The Republic of Korea maintains diplomatic relations with more than 170 countries and a broad network of trading relationships. The United States and Korea are allied by the 1954 Mutual Defense Treaty. Korea and Japan coordinate closely on numerous issues. This includes consultations with the United States on North Korea policy.
Economic considerations have a high priority in Korean foreign policy. The ROK seeks to build on its economic accomplishments to increase its regional and global role. It is a founding member of the Asia-Pacific Economic Cooperation (APEC) forum.

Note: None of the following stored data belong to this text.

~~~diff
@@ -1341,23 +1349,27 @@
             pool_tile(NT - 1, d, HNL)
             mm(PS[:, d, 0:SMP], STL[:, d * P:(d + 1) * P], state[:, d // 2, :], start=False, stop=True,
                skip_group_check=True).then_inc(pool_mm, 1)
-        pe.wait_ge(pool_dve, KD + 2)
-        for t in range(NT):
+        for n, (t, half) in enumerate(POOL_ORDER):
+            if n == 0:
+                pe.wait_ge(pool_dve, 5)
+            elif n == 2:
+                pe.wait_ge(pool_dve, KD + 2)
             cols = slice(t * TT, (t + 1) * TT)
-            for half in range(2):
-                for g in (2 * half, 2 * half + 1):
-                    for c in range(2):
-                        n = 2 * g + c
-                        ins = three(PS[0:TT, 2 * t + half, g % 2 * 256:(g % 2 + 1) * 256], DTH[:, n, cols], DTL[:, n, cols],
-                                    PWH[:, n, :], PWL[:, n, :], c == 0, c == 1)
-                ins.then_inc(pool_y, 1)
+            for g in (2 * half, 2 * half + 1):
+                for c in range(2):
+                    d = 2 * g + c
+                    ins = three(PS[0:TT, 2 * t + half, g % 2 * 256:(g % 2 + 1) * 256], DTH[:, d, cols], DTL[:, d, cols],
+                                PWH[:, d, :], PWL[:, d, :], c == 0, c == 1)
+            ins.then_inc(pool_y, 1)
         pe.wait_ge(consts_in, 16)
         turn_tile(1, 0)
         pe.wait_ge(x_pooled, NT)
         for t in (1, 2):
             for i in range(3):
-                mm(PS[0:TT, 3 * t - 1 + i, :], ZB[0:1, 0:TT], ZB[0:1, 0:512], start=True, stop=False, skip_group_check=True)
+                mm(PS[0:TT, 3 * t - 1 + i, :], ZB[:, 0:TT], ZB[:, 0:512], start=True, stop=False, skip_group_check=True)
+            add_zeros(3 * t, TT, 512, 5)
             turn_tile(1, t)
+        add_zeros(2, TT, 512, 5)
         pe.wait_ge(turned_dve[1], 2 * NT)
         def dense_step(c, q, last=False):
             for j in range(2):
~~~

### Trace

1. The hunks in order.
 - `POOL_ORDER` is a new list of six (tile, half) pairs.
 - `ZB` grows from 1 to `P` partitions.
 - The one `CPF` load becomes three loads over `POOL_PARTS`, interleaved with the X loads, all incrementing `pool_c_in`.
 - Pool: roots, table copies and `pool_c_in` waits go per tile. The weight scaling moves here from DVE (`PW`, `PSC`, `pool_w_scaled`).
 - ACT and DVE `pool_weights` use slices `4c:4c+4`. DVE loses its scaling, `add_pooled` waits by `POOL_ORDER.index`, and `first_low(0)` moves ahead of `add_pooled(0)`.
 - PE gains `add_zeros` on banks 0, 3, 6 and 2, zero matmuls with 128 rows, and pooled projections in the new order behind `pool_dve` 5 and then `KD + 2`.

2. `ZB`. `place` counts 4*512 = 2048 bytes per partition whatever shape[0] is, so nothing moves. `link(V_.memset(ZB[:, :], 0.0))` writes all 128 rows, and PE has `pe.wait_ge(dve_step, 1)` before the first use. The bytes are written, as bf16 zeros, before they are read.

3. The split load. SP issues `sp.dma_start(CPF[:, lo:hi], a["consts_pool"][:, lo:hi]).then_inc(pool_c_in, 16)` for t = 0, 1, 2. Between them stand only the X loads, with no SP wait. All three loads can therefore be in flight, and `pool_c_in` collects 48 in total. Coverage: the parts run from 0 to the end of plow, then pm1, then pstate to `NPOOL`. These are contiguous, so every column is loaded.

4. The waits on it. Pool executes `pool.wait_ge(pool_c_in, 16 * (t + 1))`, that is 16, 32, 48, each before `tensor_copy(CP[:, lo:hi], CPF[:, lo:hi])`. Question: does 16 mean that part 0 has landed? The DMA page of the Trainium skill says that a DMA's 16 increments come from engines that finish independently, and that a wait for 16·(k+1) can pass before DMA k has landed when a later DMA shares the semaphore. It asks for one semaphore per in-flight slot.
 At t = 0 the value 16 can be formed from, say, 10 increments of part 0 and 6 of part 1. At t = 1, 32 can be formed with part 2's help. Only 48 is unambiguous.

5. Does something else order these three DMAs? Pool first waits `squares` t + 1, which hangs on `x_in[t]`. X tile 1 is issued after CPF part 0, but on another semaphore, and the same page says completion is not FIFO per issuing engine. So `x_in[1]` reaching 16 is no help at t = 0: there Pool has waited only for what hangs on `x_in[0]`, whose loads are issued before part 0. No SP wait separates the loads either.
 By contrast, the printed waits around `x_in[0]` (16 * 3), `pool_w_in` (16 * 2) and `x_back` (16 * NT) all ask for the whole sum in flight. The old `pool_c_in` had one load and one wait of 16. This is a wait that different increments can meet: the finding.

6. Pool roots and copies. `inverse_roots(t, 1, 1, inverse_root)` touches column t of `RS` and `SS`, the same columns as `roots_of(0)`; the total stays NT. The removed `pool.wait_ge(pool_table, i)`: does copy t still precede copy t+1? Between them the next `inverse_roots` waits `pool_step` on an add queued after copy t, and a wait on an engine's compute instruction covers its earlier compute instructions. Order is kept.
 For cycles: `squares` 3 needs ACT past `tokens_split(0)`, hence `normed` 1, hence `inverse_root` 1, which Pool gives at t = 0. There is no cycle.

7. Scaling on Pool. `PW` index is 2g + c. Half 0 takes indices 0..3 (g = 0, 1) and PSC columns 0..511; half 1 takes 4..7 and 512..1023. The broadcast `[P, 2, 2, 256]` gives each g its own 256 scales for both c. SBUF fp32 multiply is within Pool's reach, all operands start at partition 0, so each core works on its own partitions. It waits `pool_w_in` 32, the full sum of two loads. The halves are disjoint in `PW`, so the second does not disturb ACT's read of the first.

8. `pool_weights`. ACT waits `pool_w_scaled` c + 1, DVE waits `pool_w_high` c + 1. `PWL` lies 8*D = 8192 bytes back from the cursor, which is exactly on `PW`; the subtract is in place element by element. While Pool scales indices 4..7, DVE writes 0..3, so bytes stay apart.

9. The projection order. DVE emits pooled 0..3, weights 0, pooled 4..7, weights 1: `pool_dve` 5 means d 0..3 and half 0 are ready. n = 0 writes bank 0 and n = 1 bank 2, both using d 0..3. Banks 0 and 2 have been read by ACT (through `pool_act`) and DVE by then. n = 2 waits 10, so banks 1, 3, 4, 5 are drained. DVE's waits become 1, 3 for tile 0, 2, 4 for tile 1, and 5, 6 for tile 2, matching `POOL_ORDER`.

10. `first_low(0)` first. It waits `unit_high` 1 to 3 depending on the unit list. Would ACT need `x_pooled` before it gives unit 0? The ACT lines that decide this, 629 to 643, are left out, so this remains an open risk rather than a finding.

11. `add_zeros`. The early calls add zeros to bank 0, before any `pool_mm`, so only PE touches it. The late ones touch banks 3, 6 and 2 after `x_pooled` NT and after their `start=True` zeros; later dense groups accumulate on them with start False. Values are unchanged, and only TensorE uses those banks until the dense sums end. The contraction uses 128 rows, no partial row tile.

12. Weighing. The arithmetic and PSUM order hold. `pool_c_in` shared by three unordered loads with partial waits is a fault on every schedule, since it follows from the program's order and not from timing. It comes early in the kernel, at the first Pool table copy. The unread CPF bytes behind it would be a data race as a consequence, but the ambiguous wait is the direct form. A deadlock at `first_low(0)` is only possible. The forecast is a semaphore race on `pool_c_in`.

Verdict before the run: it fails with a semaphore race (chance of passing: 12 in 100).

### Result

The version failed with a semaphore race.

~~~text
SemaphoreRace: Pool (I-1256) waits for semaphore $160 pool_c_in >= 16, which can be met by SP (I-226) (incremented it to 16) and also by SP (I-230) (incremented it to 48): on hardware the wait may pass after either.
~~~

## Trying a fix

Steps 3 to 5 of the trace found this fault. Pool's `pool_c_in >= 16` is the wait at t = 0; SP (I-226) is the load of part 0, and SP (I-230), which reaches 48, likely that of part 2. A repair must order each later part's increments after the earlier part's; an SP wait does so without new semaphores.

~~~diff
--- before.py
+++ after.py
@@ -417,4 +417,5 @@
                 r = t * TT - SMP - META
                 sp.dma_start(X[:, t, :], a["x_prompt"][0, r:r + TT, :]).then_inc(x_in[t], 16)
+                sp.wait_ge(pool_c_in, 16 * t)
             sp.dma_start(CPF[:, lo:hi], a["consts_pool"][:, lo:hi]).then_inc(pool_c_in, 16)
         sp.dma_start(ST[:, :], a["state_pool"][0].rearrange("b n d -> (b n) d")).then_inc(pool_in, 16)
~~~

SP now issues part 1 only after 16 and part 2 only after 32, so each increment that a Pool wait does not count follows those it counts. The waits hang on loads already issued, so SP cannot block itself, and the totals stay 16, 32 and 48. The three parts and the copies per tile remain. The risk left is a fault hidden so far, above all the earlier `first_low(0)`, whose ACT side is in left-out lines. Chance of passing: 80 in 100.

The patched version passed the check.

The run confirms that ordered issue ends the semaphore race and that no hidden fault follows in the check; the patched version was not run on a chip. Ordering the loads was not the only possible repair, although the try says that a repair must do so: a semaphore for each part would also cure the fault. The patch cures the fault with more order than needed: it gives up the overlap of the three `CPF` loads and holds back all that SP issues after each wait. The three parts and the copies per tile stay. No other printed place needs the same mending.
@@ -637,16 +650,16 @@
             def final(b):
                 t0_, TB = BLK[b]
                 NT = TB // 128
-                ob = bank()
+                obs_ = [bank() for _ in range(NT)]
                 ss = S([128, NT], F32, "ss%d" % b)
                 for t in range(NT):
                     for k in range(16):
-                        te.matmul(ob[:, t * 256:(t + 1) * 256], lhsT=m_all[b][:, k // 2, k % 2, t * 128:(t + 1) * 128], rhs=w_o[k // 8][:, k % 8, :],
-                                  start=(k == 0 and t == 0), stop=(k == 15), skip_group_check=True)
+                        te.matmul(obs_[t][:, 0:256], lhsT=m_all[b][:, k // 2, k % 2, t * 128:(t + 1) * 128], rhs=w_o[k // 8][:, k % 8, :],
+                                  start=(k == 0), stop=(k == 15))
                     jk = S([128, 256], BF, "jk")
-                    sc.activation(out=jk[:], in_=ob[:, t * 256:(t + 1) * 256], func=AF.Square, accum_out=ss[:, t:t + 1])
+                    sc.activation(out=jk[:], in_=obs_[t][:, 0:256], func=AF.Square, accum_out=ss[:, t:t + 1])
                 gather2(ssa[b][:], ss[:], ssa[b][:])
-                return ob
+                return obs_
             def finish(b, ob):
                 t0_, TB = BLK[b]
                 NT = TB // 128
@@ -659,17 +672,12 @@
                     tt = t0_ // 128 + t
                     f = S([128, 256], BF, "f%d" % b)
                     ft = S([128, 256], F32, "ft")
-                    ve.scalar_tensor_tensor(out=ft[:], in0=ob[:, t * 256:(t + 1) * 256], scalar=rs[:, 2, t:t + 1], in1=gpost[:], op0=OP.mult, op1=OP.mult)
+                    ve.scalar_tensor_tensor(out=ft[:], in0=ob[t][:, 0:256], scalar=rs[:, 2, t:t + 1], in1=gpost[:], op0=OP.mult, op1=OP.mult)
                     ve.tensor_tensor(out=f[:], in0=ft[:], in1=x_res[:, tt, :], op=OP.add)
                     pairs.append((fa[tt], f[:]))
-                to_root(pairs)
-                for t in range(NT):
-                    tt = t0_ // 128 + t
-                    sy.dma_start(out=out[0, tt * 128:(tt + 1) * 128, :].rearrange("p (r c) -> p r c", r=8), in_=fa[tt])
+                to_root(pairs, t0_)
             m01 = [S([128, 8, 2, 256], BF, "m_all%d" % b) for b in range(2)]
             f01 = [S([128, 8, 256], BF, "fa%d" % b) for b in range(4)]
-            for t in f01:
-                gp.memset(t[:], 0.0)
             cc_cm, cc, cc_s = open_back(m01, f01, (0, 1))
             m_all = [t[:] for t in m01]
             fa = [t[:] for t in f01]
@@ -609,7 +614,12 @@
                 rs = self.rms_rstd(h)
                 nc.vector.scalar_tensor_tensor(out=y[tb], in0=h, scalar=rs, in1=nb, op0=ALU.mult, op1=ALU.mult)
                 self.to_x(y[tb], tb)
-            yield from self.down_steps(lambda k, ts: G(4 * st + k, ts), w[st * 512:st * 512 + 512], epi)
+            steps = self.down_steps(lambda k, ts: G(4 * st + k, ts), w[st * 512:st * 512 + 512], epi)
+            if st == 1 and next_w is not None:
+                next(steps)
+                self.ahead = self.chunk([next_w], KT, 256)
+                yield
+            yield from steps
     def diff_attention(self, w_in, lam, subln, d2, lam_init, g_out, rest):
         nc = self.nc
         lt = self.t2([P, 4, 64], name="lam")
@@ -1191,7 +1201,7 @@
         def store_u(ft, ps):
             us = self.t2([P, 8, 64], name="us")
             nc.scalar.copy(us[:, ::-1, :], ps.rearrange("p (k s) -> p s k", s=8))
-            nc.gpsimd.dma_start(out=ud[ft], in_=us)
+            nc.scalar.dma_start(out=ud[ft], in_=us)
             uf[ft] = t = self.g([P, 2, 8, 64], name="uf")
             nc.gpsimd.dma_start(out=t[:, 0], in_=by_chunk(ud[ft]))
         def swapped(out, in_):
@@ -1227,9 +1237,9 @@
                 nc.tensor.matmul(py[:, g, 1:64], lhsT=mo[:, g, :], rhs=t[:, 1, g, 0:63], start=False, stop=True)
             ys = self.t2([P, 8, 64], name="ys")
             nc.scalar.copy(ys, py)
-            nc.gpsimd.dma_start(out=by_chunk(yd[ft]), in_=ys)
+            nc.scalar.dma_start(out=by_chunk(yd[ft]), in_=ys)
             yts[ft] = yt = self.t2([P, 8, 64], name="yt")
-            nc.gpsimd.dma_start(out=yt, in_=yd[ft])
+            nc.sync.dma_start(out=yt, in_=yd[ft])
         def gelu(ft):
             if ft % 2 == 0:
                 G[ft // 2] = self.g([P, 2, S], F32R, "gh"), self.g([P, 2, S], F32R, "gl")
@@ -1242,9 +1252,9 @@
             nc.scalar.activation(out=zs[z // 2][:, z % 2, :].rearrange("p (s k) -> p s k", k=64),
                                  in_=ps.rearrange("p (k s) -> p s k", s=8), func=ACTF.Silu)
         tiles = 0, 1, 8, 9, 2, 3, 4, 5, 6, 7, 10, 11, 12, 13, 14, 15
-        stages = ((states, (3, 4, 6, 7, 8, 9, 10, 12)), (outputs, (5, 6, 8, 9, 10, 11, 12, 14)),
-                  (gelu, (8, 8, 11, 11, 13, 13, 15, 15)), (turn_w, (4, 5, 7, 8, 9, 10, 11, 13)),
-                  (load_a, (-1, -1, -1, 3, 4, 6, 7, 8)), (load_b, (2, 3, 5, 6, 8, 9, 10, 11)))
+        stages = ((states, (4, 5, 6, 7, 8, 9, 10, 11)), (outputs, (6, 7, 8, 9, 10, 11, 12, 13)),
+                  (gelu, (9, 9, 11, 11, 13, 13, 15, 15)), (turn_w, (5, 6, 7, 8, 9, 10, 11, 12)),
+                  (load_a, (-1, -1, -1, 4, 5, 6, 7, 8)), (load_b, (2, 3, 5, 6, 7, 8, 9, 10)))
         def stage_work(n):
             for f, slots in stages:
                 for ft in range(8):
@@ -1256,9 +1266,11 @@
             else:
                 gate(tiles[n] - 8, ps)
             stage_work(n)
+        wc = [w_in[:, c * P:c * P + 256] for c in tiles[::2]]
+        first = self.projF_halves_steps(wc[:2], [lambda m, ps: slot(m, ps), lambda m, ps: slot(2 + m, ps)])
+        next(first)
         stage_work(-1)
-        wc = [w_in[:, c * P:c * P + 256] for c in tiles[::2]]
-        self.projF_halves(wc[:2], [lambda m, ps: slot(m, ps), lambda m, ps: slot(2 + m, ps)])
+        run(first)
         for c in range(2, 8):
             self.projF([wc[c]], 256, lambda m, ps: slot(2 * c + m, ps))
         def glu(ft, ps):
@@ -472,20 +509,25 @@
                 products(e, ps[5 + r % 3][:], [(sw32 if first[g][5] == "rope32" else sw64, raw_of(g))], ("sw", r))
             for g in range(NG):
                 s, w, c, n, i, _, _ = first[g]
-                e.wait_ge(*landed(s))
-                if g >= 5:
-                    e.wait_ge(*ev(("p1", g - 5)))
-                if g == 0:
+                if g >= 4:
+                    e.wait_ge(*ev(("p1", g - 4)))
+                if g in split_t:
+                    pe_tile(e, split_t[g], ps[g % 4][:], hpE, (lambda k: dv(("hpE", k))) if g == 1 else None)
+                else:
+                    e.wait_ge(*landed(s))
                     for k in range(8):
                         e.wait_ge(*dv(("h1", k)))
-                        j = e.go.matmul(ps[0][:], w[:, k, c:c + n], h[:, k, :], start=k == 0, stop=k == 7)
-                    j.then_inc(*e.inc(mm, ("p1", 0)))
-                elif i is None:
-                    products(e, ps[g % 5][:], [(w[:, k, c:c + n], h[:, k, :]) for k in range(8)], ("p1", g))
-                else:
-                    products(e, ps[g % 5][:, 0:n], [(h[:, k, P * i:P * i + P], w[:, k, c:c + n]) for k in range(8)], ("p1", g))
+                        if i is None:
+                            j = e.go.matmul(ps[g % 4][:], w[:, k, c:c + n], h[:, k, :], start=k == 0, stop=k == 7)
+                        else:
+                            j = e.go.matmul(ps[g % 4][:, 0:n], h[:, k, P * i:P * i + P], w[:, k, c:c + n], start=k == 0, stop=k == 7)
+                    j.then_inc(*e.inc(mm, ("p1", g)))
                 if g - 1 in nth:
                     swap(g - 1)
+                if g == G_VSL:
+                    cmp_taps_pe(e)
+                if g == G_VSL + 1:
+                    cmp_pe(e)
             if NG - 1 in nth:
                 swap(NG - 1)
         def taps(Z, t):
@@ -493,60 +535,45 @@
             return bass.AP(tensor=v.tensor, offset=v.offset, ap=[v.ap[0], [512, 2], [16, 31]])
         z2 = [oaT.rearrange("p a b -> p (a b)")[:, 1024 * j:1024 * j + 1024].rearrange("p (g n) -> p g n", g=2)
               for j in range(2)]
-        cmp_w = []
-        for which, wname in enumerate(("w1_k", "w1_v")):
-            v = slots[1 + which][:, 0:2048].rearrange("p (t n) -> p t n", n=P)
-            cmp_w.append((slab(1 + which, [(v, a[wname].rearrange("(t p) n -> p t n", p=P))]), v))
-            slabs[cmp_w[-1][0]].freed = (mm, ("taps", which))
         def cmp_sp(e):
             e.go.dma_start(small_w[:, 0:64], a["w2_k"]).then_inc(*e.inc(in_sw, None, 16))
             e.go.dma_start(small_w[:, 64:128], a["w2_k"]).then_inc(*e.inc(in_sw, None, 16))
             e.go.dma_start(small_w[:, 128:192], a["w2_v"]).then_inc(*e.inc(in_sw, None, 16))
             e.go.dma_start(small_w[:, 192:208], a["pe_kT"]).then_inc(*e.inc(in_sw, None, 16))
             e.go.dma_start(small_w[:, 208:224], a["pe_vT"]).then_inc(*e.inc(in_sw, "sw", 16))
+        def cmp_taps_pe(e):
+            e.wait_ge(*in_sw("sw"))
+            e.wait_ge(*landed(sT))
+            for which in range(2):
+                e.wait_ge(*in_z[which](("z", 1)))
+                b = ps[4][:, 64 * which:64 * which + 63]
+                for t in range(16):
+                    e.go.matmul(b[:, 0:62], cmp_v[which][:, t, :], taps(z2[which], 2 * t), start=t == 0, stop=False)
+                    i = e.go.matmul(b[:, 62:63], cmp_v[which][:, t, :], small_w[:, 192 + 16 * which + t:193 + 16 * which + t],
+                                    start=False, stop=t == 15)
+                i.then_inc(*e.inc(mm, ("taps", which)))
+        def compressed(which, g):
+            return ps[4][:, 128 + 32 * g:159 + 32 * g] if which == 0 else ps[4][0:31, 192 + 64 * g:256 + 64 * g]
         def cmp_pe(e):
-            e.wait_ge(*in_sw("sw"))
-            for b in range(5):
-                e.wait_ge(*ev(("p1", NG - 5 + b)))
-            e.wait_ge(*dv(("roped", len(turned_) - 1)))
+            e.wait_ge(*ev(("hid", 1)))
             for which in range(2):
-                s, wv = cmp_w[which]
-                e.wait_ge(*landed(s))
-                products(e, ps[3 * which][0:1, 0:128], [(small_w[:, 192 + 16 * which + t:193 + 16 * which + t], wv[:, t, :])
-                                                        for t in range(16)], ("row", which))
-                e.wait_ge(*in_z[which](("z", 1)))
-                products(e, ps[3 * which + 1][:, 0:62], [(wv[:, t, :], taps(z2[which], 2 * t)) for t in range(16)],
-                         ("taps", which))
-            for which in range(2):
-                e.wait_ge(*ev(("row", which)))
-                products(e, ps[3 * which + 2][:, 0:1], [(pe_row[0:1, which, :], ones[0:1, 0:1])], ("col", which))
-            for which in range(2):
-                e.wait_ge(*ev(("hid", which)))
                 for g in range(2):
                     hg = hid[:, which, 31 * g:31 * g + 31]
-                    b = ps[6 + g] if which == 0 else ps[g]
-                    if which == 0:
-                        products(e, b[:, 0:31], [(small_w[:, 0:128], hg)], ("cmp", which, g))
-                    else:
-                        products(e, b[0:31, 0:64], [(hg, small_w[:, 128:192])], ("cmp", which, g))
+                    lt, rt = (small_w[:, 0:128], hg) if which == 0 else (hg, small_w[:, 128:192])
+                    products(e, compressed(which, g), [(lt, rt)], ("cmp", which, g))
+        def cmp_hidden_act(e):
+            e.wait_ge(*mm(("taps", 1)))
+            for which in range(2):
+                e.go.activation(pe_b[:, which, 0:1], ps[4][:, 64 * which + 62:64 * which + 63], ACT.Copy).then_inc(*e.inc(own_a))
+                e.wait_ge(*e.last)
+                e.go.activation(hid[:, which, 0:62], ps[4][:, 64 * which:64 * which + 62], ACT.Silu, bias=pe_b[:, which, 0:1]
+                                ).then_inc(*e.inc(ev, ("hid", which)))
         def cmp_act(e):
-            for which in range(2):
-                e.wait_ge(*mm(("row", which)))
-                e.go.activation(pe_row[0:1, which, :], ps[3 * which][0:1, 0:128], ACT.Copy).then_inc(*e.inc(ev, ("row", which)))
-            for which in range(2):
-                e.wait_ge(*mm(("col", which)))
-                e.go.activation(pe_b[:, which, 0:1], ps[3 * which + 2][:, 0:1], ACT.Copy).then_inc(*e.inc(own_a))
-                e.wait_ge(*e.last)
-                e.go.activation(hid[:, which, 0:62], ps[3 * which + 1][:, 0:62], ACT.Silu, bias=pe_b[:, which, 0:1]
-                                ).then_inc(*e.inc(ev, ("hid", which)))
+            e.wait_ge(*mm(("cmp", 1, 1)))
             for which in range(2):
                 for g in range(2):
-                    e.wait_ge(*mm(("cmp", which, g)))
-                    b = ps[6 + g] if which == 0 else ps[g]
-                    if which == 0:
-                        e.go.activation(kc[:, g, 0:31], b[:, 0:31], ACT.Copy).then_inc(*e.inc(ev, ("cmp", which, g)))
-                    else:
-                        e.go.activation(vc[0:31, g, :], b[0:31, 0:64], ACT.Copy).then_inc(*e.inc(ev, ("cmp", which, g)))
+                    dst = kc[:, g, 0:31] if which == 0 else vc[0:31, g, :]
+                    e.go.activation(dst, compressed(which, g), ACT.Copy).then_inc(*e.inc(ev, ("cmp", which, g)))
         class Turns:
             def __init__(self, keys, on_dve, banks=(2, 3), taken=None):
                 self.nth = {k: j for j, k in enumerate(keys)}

Since the Korean War, relations between North and South Korea have been strained. Official contact did not occur until in 1971, beginning with Red Cross contacts and family reunification projects. However, divergent positions on the process of reunification, North Korean weapons programs and South Korea's tumultuous domestic politics contributed to a cycle of warming and cooling of relations between North and South.
Relations improved following the 1997 election of Kim Dae-jung. His policy of "Sunshine Policy" of engagement with North Korea set the stage for the historic June 2000 Inter-Korean summit. President Kim was awarded the Nobel Peace Prize in 2000 for the policy.
Relations have again become tense, however, following the October 2002 North Korean admission of a covert nuclear program.
Disputes - international: Military Demarcation Line within the 4-km wide Korean Demilitarized Zone has separated North from South Korea since 1953; Liancourt Rocks (Take-shima/Tok-do) are disputed with Japan.